══ EXCERPTED DATA
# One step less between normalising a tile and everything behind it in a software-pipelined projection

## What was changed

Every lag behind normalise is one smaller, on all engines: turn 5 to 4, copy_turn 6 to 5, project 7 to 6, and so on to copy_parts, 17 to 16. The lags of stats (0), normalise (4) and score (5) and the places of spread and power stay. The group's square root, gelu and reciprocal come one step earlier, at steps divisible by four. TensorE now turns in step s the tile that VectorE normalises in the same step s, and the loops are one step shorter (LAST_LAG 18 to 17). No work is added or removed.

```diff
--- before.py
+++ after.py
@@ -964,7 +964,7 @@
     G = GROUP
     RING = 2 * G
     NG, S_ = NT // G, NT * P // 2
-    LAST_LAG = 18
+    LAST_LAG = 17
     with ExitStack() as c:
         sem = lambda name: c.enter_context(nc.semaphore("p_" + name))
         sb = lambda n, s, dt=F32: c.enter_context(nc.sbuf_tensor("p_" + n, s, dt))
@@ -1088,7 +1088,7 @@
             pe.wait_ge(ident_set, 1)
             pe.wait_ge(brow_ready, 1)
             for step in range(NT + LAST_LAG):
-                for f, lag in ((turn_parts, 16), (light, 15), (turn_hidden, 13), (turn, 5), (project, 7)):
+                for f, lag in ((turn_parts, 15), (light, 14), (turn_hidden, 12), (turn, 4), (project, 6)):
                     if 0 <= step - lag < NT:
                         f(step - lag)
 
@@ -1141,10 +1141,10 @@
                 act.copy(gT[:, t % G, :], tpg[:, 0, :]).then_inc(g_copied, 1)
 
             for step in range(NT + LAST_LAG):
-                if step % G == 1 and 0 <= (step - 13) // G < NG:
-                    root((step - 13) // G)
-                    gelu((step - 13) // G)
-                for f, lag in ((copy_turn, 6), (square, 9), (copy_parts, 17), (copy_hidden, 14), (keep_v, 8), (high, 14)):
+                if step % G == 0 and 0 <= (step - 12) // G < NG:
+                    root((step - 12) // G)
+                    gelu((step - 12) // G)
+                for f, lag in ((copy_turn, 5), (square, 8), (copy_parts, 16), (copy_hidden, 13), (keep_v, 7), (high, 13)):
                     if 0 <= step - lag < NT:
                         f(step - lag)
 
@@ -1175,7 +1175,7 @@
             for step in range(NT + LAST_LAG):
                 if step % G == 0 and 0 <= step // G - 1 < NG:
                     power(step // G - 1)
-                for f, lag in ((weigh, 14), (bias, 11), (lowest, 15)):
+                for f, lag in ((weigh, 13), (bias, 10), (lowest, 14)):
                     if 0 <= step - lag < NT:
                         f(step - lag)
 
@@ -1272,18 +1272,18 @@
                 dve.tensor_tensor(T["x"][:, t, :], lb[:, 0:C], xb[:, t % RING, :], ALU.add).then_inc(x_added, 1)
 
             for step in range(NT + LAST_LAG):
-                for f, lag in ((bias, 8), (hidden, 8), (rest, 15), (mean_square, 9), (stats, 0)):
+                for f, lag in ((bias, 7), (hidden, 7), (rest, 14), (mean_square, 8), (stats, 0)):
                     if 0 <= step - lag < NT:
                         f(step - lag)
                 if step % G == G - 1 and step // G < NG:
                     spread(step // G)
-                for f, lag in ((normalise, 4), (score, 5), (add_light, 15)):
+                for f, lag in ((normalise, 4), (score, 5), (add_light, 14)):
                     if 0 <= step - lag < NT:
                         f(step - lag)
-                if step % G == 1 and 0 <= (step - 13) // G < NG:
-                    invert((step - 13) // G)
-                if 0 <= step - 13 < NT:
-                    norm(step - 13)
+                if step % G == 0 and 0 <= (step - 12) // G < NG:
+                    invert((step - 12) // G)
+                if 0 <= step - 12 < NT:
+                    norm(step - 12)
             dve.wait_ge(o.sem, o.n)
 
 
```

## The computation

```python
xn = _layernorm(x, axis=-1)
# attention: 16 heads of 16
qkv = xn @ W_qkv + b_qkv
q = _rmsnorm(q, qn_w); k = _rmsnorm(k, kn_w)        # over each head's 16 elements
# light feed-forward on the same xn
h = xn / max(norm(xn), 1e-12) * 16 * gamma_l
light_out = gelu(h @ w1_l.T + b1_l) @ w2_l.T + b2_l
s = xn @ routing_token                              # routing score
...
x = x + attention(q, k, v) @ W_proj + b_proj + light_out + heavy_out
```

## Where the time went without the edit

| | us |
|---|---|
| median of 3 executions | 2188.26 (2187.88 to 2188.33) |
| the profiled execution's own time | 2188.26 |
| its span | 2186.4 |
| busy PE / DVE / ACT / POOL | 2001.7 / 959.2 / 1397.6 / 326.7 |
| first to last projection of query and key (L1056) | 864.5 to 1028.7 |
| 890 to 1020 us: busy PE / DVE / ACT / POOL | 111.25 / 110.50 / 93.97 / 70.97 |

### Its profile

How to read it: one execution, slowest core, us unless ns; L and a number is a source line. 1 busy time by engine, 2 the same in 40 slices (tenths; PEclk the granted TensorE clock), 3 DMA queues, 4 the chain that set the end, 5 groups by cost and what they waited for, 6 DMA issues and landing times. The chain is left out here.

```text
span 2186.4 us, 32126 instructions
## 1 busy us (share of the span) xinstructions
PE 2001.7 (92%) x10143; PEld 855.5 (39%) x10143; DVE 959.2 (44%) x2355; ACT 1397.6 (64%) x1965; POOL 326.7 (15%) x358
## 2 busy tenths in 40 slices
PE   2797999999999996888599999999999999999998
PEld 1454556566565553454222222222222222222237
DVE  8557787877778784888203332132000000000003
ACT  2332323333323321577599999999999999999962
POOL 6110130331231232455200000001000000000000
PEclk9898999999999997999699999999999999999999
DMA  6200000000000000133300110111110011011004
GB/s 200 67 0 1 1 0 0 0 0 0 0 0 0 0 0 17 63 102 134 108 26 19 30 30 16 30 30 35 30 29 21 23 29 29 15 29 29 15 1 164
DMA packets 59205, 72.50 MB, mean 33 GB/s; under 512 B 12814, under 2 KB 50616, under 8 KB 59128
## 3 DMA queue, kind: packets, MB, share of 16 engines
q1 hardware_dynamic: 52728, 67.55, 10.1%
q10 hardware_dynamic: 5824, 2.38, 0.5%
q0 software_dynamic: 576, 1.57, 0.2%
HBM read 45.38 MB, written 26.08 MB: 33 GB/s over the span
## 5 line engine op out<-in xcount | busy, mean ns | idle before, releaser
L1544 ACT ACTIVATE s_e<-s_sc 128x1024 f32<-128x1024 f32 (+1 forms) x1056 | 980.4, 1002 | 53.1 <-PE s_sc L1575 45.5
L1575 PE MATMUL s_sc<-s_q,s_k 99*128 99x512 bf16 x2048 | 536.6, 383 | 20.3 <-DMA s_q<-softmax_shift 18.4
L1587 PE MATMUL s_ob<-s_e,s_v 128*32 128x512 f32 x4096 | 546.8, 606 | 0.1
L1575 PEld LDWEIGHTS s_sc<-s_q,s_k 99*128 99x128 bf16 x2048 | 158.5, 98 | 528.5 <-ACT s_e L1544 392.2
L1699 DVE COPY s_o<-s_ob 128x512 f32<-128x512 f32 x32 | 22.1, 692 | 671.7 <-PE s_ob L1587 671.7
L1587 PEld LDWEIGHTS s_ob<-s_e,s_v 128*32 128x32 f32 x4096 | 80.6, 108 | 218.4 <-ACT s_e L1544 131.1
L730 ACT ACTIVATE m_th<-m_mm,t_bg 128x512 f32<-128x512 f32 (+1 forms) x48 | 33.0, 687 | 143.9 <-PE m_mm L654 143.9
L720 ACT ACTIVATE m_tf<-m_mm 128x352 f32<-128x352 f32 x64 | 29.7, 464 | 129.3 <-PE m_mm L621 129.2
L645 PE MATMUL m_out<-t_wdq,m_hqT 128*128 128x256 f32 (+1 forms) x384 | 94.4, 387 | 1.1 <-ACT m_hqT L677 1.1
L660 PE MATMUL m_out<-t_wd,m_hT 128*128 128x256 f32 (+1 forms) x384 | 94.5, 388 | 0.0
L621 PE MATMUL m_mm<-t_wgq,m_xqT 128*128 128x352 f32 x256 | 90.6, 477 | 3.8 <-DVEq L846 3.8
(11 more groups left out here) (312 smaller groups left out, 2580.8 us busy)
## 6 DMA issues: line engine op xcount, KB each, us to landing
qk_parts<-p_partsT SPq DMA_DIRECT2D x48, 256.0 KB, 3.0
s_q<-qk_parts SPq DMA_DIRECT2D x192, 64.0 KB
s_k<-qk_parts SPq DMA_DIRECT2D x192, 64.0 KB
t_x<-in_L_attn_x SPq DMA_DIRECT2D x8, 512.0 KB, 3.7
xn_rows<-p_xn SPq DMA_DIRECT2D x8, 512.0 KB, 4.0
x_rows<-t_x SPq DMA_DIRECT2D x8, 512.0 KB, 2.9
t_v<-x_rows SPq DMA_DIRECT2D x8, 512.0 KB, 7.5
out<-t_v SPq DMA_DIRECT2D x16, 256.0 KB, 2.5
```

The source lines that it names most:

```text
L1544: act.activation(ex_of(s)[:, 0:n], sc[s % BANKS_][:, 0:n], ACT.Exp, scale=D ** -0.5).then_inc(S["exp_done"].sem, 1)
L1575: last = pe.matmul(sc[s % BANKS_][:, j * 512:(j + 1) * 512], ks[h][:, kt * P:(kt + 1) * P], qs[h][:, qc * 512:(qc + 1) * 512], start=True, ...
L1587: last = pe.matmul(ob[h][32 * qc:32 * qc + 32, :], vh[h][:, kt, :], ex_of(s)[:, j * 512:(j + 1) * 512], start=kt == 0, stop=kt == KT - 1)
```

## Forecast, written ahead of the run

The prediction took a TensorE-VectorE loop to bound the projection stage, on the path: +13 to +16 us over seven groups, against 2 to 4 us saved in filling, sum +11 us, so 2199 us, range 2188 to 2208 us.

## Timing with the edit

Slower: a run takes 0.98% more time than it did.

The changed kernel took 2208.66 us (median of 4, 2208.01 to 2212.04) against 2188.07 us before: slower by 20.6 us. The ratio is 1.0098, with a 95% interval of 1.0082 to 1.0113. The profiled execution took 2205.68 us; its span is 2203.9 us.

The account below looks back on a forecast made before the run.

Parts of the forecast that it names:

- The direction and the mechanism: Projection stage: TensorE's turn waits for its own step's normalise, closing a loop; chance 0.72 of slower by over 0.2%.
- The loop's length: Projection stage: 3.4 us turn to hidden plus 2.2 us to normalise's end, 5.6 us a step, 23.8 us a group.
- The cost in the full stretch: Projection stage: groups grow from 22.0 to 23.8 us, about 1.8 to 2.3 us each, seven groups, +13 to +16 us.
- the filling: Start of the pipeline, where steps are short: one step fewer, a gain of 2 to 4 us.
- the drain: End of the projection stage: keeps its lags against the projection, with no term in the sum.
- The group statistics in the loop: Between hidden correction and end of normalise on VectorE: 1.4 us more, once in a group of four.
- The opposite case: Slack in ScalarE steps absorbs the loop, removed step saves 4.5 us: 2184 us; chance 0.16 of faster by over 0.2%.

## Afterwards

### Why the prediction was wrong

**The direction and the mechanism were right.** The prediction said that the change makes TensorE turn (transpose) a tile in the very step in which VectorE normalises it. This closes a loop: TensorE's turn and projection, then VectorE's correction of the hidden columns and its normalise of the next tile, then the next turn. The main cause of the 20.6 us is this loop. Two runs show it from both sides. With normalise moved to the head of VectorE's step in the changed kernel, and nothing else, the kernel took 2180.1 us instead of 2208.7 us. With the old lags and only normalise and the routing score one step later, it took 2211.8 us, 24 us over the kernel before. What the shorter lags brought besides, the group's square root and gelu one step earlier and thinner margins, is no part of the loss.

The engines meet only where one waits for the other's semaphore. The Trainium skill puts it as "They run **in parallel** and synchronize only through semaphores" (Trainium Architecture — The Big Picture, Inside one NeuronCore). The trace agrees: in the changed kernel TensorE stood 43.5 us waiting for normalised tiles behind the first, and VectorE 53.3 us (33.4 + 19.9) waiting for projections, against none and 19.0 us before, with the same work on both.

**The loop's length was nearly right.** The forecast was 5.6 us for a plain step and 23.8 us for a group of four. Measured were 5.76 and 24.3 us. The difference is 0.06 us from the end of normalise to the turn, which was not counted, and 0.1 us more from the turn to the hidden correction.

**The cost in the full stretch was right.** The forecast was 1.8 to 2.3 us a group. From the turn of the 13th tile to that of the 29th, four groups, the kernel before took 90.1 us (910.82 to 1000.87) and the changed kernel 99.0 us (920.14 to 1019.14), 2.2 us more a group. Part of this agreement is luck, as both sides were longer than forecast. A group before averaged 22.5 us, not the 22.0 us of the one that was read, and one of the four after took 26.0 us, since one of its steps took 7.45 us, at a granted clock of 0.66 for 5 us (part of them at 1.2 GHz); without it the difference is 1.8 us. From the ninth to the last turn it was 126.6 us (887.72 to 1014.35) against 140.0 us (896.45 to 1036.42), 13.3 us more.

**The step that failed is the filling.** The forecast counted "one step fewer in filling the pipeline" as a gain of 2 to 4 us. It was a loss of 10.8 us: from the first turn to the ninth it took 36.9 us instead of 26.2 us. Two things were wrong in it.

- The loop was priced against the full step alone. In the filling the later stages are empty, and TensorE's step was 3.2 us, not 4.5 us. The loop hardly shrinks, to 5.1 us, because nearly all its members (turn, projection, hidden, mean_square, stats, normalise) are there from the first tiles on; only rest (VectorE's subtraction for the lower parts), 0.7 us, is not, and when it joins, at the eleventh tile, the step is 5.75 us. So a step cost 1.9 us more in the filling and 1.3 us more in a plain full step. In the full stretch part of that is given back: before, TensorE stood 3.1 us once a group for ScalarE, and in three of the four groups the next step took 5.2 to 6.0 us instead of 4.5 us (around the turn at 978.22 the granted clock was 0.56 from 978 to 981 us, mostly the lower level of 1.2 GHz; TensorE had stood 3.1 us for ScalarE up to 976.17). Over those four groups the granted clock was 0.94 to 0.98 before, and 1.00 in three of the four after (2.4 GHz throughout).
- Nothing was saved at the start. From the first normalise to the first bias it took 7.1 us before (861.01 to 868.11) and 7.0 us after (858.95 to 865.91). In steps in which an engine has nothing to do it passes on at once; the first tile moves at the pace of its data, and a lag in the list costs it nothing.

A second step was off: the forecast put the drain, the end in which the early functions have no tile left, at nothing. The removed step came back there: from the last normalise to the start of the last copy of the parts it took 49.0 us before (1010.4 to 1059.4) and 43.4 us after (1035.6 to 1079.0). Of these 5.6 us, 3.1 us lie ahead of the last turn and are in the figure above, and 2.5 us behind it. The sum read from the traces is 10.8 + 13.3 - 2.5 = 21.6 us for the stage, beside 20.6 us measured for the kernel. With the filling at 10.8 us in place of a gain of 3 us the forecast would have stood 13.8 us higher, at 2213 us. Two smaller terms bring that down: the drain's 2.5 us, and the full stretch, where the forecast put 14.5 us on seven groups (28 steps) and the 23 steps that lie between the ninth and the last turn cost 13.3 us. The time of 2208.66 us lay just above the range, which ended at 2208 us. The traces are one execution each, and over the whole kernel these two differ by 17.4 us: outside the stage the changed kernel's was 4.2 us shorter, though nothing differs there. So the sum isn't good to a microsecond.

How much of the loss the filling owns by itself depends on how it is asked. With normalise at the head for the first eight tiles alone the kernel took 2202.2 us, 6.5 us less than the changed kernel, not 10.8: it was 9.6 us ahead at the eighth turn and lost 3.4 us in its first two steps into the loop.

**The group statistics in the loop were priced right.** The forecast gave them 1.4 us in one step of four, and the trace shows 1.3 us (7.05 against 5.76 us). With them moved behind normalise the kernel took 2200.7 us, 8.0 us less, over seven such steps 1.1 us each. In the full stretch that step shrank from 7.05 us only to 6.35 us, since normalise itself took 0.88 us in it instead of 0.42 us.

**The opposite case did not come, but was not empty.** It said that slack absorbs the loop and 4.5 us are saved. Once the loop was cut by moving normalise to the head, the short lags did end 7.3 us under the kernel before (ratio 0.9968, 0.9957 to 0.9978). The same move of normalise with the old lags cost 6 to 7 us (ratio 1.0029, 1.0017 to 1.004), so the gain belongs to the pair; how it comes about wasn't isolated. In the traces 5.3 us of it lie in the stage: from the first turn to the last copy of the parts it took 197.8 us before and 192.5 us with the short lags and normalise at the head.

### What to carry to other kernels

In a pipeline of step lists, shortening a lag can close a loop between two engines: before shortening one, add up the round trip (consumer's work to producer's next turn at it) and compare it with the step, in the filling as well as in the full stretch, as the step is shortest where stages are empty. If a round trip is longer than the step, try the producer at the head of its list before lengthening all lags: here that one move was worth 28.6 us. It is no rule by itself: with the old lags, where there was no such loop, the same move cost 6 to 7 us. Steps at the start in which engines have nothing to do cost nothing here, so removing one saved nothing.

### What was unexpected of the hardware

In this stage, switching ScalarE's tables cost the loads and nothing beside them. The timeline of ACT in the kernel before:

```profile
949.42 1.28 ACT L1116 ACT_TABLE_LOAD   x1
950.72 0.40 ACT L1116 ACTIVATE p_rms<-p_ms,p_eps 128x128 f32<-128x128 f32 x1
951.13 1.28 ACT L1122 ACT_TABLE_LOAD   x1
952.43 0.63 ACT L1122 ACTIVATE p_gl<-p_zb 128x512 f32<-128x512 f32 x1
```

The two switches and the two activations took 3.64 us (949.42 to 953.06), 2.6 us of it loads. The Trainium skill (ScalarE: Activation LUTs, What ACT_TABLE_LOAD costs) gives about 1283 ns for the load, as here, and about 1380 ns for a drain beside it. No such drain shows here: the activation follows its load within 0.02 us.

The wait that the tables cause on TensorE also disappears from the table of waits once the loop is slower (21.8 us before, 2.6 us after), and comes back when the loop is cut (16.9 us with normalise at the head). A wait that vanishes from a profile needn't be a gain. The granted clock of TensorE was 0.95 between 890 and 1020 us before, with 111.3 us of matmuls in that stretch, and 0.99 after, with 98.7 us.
════
ACTIVITY: One number is the whole answer: how many lines in the records contain "counted".

WRITTEN SOLUTION: 2